When you reach the line with "pe.wait_ge(stacks_loaded[u], 16 *" in the data below, begin printing lines exactly, and stop once the line with "[P, TILES, 2])" has been printed.

Entries taken from a collection:
********************
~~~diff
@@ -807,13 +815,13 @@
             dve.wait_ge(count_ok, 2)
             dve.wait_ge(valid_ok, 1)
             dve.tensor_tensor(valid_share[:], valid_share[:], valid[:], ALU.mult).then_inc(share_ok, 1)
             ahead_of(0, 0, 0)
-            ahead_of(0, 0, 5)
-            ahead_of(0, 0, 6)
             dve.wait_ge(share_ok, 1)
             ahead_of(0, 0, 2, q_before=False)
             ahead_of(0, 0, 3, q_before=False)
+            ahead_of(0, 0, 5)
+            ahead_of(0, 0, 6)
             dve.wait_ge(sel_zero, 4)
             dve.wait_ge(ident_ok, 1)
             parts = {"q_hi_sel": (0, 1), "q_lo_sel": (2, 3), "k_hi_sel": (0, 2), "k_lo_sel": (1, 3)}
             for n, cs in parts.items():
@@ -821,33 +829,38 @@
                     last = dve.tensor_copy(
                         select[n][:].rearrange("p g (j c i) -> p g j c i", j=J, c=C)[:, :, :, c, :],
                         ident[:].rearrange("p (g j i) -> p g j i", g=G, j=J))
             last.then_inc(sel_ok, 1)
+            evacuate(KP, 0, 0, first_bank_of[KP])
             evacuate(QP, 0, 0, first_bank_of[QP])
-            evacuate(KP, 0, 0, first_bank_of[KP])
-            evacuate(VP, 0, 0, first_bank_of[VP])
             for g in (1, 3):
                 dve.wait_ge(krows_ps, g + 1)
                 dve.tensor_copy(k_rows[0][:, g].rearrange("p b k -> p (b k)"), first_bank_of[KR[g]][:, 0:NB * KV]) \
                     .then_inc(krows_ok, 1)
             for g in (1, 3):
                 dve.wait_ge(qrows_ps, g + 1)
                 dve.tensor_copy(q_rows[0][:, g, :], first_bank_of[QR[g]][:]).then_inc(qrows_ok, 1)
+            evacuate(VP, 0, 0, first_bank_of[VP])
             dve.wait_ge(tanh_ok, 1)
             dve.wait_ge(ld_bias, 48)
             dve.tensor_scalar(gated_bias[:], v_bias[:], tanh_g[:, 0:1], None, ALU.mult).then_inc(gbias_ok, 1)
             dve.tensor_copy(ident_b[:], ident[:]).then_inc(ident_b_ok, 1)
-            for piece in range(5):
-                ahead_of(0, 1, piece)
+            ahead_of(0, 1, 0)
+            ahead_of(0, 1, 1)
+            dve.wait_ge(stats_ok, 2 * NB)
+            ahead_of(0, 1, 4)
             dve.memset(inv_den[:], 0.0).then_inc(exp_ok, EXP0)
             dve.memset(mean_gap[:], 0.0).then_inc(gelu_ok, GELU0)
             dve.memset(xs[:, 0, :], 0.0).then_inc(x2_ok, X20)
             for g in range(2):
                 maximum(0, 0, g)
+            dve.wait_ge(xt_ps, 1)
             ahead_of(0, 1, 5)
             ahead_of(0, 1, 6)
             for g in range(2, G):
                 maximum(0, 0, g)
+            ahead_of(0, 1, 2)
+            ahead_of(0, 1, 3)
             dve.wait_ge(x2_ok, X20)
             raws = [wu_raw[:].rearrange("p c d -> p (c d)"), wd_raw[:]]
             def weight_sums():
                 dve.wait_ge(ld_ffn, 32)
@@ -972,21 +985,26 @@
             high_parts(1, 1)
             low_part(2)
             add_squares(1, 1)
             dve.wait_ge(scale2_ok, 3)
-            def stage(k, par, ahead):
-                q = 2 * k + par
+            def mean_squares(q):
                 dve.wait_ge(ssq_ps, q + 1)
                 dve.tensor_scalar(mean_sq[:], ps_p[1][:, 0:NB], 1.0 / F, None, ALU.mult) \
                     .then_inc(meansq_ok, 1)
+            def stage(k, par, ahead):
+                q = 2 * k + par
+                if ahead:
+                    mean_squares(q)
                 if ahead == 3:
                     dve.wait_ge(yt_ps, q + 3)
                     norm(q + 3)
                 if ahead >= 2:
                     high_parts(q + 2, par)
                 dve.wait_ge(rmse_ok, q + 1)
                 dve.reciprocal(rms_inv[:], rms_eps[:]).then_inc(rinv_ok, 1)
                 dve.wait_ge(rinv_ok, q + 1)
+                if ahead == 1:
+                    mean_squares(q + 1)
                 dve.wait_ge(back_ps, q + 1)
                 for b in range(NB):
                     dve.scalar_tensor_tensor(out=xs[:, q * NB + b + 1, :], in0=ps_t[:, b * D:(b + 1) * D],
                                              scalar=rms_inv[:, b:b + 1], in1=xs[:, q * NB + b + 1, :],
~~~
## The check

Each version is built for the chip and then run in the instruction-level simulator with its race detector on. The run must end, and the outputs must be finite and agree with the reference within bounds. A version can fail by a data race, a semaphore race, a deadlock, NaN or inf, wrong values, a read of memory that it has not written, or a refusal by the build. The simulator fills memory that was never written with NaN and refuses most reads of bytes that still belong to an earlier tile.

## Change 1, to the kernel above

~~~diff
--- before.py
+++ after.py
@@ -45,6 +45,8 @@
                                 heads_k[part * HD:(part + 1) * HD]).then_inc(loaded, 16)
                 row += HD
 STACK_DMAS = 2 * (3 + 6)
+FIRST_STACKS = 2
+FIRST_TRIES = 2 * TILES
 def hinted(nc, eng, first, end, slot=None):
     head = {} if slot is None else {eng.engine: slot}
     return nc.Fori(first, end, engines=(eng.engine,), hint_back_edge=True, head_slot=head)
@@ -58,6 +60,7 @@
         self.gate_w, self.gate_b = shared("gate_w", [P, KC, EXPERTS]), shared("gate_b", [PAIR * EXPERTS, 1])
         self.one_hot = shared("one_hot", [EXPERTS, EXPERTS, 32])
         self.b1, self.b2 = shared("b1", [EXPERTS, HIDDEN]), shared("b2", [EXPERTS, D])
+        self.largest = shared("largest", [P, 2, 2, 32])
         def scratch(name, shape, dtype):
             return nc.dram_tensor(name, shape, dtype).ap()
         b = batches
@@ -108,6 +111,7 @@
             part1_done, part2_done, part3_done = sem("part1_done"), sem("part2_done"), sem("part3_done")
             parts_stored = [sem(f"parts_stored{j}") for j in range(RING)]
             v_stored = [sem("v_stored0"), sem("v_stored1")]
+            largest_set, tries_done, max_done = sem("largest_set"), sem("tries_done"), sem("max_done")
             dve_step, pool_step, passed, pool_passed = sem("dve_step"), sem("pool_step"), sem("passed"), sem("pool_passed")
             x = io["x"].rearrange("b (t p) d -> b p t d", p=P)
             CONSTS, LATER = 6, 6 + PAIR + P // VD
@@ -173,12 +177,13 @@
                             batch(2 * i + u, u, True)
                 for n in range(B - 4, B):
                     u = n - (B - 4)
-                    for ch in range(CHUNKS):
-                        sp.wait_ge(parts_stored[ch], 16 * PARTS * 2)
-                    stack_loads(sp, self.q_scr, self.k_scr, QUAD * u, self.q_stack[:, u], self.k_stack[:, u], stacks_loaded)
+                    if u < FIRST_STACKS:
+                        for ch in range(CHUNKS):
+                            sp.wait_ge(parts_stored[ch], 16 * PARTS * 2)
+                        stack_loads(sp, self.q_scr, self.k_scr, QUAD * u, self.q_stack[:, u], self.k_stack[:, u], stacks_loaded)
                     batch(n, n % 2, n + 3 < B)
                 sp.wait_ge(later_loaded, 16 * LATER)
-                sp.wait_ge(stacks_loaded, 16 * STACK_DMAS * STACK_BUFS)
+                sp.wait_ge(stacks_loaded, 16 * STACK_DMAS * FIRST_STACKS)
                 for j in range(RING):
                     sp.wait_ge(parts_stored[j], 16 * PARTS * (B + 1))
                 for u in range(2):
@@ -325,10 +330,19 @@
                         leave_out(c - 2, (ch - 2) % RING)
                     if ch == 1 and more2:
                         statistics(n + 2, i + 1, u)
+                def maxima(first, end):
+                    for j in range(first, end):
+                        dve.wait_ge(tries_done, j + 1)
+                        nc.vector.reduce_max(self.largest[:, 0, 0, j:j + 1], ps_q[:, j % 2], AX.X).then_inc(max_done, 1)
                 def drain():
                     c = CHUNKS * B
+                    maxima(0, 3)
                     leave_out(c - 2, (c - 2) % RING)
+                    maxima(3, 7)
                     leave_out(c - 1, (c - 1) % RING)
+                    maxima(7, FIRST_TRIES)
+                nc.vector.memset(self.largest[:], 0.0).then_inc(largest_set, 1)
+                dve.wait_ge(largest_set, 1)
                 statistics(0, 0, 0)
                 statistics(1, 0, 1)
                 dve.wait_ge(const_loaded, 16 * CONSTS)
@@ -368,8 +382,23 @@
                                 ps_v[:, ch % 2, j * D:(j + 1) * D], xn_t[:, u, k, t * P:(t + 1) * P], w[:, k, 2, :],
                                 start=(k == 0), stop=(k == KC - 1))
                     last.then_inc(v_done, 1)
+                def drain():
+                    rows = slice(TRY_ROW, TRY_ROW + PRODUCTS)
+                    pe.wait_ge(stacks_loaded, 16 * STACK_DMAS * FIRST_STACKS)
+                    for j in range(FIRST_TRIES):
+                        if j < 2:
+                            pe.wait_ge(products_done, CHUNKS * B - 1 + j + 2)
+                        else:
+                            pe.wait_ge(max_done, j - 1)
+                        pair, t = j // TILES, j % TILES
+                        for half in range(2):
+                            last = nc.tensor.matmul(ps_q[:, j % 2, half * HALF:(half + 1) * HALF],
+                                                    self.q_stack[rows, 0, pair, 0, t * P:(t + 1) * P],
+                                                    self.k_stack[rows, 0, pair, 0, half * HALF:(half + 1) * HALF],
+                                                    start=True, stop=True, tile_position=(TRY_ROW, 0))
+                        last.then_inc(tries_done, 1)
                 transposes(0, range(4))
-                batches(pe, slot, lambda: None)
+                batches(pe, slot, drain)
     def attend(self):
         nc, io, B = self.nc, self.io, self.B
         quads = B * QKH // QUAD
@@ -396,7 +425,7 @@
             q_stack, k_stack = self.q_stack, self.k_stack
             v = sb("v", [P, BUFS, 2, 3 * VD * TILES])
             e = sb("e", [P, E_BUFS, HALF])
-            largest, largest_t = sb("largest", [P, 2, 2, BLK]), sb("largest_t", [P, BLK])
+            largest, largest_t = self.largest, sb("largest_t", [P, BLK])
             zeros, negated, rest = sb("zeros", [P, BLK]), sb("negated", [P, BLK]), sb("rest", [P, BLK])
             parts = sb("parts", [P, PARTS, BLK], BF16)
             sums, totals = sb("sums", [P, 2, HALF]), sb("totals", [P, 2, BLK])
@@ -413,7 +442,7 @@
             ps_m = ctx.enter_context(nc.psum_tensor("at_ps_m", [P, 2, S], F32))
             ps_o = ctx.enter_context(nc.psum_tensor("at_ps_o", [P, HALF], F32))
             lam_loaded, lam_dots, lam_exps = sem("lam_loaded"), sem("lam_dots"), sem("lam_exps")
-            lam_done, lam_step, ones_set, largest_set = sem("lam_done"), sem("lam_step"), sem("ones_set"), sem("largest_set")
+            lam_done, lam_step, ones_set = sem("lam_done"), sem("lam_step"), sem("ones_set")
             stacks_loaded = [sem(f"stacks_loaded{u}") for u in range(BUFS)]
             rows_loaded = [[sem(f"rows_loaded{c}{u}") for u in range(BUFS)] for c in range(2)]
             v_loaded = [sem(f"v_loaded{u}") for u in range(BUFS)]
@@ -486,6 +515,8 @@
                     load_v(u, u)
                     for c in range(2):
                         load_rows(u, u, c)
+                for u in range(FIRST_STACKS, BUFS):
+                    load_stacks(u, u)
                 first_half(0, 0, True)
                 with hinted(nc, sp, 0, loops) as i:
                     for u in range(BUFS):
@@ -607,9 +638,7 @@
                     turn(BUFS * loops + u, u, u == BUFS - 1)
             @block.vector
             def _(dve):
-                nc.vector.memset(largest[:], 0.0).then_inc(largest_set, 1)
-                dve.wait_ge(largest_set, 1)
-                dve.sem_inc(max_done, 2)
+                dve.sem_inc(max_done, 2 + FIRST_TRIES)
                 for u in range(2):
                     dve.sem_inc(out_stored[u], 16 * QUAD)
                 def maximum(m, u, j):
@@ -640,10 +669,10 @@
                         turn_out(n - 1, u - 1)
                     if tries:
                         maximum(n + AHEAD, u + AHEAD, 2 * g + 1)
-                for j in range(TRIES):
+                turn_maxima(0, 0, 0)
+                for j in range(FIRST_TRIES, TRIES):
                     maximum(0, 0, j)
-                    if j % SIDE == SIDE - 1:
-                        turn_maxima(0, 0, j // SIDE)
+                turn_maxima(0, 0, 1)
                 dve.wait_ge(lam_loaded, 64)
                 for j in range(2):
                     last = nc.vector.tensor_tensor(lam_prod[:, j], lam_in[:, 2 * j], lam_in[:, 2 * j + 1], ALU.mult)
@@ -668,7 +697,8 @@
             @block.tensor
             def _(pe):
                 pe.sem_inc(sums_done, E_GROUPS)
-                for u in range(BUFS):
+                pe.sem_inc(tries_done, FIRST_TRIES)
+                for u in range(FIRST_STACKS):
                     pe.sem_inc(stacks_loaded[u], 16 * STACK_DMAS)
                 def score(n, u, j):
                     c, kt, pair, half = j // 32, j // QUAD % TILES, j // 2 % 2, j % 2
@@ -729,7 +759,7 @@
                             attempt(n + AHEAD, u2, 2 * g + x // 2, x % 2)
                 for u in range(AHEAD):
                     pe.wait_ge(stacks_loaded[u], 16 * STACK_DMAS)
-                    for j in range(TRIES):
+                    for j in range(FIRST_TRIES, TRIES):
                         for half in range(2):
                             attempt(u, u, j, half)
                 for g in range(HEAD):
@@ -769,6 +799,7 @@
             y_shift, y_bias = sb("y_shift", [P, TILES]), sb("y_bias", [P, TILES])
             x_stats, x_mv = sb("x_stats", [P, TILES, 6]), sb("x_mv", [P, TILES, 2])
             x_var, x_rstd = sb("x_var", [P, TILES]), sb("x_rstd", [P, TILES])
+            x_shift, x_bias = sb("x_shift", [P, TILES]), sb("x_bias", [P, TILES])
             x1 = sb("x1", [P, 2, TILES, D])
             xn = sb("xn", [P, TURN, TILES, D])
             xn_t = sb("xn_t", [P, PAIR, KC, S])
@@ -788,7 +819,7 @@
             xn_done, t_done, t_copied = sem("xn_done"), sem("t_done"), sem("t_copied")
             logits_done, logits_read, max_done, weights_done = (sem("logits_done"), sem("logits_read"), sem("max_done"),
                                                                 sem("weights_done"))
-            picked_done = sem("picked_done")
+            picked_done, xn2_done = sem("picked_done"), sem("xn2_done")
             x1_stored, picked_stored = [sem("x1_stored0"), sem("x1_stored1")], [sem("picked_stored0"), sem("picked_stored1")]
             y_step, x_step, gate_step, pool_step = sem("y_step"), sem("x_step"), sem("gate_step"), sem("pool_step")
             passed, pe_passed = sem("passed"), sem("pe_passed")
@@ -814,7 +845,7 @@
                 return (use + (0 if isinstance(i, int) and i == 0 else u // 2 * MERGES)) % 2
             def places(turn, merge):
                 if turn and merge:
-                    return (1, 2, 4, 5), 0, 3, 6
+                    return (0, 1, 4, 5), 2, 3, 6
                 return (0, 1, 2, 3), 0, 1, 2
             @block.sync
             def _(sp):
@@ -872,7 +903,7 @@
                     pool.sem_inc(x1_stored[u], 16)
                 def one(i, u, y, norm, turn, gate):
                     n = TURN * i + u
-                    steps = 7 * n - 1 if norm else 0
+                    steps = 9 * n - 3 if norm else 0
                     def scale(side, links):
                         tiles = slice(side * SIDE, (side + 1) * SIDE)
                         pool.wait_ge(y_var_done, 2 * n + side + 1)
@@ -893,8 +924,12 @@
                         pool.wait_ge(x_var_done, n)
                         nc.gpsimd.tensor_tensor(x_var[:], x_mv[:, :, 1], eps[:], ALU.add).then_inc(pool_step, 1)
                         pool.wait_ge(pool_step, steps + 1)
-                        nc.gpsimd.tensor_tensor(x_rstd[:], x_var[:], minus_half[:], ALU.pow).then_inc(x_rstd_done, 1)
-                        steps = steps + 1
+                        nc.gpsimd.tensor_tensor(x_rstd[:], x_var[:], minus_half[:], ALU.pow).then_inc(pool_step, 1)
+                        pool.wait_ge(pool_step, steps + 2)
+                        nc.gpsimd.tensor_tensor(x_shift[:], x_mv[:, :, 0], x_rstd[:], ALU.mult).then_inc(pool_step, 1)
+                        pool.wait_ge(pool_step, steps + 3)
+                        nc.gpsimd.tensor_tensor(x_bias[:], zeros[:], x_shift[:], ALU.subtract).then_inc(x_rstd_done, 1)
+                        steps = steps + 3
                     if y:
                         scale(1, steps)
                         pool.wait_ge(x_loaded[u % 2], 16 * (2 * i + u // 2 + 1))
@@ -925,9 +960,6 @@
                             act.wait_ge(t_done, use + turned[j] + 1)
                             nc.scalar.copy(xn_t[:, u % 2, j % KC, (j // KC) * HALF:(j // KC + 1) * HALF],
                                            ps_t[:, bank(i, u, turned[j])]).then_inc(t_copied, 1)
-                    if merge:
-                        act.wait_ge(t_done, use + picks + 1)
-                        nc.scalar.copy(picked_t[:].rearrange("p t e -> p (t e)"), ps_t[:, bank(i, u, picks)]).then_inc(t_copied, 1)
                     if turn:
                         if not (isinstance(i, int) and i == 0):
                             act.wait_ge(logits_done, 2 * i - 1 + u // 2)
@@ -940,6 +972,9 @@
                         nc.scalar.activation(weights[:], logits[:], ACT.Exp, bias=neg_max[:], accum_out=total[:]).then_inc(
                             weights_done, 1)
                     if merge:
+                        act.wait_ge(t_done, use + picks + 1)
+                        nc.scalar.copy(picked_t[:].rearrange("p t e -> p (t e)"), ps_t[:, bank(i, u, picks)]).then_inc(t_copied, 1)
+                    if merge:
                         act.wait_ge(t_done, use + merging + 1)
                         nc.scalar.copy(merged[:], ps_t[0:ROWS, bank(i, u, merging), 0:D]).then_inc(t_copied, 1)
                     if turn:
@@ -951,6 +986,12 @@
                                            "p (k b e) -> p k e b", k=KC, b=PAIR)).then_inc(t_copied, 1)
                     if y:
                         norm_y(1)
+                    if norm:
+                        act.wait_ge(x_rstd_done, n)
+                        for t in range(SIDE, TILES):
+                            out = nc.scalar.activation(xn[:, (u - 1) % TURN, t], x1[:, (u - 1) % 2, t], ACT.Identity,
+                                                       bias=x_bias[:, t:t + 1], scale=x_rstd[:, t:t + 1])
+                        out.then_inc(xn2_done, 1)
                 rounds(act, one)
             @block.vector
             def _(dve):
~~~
********************
OUTPUT BELOW:
                     pe.wait_ge(stacks_loaded[u], 16 * STACK_DMAS)
-                    for j in range(TRIES):
+                    for j in range(FIRST_TRIES, TRIES):
                         for half in range(2):
                             attempt(u, u, j, half)
                 for g in range(HEAD):
@@ -769,6 +799,7 @@
             y_shift, y_bias = sb("y_shift", [P, TILES]), sb("y_bias", [P, TILES])
             x_stats, x_mv = sb("x_stats", [P, TILES, 6]), sb("x_mv", [P, TILES, 2])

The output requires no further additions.